On the other hand, referring to FIGS. 23 and 24, which is drawings of Comparative Example 2 manufactured by a conventional manufacturing method of forming the internal electrode by applying a conductive paste except for a region in which the margin portion is to be formed on the ceramic green sheet without separately attaching the side margin portion, in order to sufficiently protect the internal electrodes 321 and 322 from the outside, because a width Wm″ of the margin portions 314 and 315 had to be made large, the capacitance per unit volume may be reduced, and in a process of stacking ceramic green sheets, a significant amount of step portions in a height direction may occur as a difference in height between an unprinted portion and a printed portion 5 of the internal electrodes 321 and 322 accumulates. These step portions may bend an end of each sheet to generate stress, which may cause defects such as delamination in which a gap between layers is present.

On the other hand, according to an example embodiment of the present disclosure, since separate side margin portions 114 and 115 are disposed on the body 110, unlike Comparative Example 2, even if widths Wg1 and Wg2 of margin regions G1 and G2 within the body 110 are reduced, the internal electrodes 321 and 322 may be sufficiently protected from the outside, and widths Wm1 and Wm2 of an entire margin portion which is the sum of the widths Wg1 and Wg2 of the margin regions G1 and G2 in the body 110 and the widths Ws1 and Ws2 of the side margin portions 114 and 115 may be made smaller than the width Wm″ of the margin portions 314 and 315 of Comparative Example 2, thereby improving the capacitance per unit volume.

According to an example embodiment of the present disclosure, as the margin regions G1 and G2 are present within the body 110, an occurrence of blade chipping that may occur in Comparative Example 1 may be reduced, and moisture penetration may be prevented by improving the adhesive force between the side margins 114 and 115 and the body 110. Additionally, even if moisture penetrates between the side margin portions 114, 115 and the body 110, since the margin regions G1 and G2 are present, it may be difficult for moisture to reach the internal electrodes 121 and 122, thereby improving the moisture resistance reliability.
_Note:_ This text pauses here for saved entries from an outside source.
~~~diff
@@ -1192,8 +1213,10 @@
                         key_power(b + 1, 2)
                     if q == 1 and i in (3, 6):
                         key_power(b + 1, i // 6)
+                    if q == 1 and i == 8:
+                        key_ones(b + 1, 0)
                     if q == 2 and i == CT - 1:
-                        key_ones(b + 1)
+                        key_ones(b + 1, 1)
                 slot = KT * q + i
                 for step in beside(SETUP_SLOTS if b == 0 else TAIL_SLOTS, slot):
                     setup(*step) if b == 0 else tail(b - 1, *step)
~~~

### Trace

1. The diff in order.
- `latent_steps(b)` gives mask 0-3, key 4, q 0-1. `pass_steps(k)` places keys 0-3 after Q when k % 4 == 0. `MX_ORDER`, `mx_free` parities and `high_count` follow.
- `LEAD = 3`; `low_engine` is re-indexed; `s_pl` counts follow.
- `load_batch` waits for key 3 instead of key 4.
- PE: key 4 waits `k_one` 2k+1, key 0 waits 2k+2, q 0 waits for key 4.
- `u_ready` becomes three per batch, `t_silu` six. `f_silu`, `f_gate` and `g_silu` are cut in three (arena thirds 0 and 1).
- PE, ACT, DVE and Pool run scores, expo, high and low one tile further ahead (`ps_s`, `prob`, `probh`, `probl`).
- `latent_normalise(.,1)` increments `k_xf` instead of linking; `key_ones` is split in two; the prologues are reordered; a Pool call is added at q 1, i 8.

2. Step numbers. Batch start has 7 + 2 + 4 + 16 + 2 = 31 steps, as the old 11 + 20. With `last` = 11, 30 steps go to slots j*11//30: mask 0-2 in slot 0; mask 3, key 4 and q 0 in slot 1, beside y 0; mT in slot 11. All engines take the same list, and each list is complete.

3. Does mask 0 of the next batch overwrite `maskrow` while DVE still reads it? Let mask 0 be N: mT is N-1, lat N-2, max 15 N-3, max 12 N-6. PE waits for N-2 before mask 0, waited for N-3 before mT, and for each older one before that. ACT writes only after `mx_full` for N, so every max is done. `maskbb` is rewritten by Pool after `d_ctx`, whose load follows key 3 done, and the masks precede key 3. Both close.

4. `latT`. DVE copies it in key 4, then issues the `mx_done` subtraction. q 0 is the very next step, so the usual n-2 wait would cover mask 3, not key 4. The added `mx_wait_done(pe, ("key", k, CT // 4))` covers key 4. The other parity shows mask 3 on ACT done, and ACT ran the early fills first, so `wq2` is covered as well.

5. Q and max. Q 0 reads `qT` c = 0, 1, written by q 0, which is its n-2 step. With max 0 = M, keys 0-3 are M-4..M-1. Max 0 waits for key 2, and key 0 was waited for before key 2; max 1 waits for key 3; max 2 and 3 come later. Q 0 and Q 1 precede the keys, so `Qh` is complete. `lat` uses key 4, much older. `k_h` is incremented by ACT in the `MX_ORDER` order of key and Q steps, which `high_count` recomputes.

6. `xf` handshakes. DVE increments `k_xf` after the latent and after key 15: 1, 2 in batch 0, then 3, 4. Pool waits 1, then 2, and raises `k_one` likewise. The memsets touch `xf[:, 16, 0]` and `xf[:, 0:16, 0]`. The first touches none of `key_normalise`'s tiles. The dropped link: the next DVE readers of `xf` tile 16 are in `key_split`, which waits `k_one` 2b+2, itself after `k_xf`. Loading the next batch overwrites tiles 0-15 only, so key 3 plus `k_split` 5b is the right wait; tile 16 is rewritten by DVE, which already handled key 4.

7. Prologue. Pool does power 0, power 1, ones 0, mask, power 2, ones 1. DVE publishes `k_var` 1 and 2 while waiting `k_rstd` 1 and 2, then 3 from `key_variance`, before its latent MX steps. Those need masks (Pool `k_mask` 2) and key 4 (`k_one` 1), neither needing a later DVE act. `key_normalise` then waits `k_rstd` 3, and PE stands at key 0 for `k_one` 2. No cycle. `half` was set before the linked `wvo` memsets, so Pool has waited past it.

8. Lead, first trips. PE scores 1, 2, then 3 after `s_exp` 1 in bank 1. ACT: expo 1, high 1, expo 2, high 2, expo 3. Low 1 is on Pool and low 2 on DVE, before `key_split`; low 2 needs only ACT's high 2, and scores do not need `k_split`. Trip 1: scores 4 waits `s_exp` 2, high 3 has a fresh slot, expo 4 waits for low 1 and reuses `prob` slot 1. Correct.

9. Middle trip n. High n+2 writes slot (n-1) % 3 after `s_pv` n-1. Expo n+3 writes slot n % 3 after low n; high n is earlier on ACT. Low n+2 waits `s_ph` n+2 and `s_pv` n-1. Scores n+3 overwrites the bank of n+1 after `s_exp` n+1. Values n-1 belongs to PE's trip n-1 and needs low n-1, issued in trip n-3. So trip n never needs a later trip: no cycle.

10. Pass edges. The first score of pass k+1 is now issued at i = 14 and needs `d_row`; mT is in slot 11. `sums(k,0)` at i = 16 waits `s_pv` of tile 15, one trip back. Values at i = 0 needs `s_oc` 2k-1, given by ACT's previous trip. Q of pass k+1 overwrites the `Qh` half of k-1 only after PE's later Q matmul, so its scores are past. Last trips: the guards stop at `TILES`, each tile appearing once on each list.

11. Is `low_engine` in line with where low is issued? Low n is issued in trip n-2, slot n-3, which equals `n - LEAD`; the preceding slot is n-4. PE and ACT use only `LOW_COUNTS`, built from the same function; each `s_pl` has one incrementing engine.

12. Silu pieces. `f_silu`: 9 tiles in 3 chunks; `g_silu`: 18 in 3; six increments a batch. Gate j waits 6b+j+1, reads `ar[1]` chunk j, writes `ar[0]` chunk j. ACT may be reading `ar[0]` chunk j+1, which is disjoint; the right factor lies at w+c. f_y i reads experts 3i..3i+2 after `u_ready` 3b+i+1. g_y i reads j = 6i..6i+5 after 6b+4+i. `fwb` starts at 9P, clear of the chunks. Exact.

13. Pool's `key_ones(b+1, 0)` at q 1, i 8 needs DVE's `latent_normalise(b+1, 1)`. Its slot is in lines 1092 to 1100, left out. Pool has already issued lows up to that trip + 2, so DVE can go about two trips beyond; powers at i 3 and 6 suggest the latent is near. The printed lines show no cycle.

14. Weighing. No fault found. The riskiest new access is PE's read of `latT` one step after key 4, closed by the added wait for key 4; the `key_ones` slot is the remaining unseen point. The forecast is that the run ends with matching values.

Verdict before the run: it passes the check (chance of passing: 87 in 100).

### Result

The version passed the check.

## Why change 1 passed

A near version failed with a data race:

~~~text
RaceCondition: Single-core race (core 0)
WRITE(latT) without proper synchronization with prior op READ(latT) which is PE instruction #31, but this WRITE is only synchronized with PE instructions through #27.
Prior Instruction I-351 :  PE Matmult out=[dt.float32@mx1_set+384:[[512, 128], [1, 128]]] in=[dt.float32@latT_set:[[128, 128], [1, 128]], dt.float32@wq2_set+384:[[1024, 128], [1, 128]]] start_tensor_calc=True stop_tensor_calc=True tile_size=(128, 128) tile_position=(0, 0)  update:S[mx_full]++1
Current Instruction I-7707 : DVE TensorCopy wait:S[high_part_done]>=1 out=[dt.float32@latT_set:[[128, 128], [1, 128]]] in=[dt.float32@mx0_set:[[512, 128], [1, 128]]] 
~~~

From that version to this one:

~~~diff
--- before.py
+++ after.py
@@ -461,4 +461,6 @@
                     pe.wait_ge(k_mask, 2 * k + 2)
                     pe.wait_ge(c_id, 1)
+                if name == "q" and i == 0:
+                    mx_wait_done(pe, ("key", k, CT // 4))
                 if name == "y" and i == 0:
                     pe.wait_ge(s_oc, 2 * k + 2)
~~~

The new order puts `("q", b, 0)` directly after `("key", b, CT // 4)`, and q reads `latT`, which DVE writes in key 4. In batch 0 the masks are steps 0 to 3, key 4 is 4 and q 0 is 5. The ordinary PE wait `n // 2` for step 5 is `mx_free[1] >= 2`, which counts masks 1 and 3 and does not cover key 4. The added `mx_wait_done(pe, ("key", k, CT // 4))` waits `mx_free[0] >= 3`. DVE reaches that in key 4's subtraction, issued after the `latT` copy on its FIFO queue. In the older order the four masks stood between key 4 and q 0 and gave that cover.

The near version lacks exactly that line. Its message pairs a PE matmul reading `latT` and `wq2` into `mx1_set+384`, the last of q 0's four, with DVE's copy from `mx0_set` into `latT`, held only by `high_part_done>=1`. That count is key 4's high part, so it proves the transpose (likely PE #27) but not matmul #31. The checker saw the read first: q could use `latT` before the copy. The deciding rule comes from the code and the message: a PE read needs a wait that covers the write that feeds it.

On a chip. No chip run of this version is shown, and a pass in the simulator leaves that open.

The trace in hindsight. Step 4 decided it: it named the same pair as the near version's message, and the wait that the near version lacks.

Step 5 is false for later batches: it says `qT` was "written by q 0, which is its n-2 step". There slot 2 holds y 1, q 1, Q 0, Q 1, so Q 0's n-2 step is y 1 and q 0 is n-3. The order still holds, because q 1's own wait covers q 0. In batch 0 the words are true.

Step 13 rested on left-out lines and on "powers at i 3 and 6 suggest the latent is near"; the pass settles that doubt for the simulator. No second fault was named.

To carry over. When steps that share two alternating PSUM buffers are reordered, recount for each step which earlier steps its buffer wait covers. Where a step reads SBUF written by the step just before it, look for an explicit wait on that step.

Additionally, according to a modified example of the present disclosure, even when one of both ends of the internal electrodes is in contact with the side margin portion, since a thickness of both ends of the internal electrodes is thin, the bonding force between the side margin portion and the body may be greater than that of Comparative Example 1, which may be advantageous in securing moisture resistance reliability.

That is, according to an example embodiment of the present disclosure, while securing higher humidity resistance reliability than Comparative Example 1, the capacitance per unit volume may be improved as compared to Comparative Example 2.
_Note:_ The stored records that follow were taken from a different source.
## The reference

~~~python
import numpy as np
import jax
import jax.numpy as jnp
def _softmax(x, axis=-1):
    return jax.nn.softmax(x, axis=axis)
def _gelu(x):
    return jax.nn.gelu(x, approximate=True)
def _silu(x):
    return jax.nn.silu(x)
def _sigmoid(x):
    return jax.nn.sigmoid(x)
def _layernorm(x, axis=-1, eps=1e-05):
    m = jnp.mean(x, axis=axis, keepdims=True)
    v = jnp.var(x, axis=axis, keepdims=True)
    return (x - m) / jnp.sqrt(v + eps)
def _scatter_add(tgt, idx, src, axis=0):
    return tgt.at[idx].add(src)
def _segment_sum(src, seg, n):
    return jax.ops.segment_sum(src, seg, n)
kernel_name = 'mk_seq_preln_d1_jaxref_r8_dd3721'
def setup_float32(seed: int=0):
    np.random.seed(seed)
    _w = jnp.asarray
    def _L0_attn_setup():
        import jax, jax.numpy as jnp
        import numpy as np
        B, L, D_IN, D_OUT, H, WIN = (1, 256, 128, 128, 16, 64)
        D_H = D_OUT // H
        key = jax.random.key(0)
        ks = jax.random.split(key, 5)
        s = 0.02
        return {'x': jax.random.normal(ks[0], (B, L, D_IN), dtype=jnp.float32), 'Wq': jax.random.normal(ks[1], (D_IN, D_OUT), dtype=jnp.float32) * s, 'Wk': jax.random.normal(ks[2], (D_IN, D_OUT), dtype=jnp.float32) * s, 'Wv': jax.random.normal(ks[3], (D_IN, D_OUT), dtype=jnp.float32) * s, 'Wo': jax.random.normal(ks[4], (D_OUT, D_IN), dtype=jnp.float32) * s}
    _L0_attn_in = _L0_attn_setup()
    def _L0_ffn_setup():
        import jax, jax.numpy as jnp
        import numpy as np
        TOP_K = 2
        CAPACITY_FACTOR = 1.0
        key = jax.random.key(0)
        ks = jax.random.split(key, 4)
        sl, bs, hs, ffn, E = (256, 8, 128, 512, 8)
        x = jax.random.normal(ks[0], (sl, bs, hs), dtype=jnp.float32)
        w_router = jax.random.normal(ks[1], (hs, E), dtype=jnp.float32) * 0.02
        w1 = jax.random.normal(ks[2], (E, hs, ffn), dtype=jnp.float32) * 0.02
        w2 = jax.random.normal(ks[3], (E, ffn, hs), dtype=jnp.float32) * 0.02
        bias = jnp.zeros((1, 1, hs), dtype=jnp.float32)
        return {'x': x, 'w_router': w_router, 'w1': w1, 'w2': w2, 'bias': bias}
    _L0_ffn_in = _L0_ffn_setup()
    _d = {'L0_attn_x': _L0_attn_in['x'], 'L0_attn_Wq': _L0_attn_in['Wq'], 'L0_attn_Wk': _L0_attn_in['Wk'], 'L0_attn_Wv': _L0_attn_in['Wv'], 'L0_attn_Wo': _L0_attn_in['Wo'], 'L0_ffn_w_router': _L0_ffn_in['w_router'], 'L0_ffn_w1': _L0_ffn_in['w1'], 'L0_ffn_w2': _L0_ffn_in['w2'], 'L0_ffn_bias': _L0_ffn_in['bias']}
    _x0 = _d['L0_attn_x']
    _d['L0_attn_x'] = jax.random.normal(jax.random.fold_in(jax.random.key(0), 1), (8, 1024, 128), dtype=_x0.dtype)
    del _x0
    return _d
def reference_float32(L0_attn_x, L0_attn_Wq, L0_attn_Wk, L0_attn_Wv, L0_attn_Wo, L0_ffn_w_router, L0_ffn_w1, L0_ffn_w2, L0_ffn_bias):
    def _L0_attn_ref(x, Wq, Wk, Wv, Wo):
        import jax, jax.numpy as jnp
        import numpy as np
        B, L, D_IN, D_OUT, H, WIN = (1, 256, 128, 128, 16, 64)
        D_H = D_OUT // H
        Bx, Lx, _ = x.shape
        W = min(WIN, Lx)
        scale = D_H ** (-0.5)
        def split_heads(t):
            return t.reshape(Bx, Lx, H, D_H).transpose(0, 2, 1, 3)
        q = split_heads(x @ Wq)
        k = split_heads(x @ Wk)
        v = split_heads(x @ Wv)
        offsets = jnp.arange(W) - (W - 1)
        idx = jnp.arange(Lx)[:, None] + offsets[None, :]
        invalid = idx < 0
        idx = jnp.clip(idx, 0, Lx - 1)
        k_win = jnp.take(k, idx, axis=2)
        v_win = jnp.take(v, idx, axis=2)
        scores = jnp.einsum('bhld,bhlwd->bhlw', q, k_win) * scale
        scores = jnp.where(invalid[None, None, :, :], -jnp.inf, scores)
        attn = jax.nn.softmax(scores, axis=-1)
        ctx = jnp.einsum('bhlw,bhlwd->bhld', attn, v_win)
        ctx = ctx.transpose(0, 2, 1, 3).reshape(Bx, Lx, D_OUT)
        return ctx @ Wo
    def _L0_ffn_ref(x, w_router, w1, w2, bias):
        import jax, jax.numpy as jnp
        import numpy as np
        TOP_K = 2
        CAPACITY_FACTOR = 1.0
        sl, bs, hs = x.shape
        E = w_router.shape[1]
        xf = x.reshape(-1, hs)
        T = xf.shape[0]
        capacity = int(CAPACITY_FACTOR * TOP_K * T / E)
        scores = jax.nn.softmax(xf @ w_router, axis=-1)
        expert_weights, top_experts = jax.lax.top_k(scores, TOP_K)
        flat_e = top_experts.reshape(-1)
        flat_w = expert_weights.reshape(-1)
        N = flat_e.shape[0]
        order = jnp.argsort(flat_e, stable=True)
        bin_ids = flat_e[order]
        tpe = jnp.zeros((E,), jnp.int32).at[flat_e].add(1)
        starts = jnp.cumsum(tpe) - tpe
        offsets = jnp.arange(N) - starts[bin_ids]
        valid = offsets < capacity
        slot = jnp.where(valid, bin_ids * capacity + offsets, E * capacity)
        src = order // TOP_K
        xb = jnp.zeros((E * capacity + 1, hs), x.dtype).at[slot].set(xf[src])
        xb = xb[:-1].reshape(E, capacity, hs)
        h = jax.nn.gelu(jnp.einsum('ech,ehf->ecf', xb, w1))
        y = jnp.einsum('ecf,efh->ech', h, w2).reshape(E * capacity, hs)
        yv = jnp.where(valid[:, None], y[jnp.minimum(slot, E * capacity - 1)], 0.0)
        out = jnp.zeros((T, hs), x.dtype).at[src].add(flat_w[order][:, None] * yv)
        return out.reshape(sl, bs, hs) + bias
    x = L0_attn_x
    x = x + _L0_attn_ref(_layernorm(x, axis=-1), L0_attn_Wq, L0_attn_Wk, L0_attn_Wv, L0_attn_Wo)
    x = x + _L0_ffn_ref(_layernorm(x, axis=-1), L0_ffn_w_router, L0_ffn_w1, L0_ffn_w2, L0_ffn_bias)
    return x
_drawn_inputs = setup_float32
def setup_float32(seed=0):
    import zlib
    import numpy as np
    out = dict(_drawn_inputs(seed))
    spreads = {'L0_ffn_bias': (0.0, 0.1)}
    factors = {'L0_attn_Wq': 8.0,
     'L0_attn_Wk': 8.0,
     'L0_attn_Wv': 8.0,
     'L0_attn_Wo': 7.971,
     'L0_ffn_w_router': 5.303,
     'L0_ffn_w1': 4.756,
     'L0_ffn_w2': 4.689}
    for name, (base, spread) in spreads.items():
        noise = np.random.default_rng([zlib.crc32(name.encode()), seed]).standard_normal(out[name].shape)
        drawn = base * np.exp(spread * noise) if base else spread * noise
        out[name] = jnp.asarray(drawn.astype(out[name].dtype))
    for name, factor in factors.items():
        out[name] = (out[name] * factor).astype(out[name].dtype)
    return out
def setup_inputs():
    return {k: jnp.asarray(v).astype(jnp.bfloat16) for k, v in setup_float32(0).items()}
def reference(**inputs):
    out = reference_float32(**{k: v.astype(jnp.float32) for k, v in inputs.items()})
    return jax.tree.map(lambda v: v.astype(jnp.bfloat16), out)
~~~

Referring to FIG. 6, when the first internal electrode 121 is divided into 10 regions having equal intervals in the third direction, which are defined as first to tenth regions R1 to R10, respectively, both ends 121e1 and 121e2 of the first internal electrode 121 may be a first region R1 and a tenth region R10, and a central portion 121c of the first internal electrode 121 may be second to ninth regions R2 to R9. Both ends 122e1 and 122e2 and the central portion 122c of the second internal electrode 122 may be identified in the same manner.

As an example of a specific measurement method, an average thickness of both ends and an average thickness of the central portion of the internal electrodes 121 and 122 may be measured by scanning first and third directional cross-sections cut from the center of the body 110 in the second direction with a scanning electron microscope (SEM). After selecting one internal electrode from the scanned image, the selected internal electrode may be divided into 10 regions having equal intervals in the third direction, which are defined as first to tenth regions, respectively, and a value obtained by averaging thicknesses of the internal electrode at five areas spaced apart from each other by equal intervals in the first region may be defined as an average thickness of one end of the internal electrodes 121 and 122, a value obtained by averaging thicknesses of the internal electrode at five areas spaced apart from each other by equal intervals in the tenth region may be defined as an average thickness of the other end of the internal electrodes 121 and 122, and an average value of the average thickness of one end of the internal electrodes 121 and 122 and the average thickness of the other end of the internal electrodes 121 and 122 may be an average thickness of both ends of the internal electrodes 121 and 122. Additionally, a value obtained by averaging thicknesses of the internal electrode at 10 areas spaced apart from each other by equal intervals in the second to ninth regions may be determined as an average thickness of the central portion of the internal electrodes 121 and 122.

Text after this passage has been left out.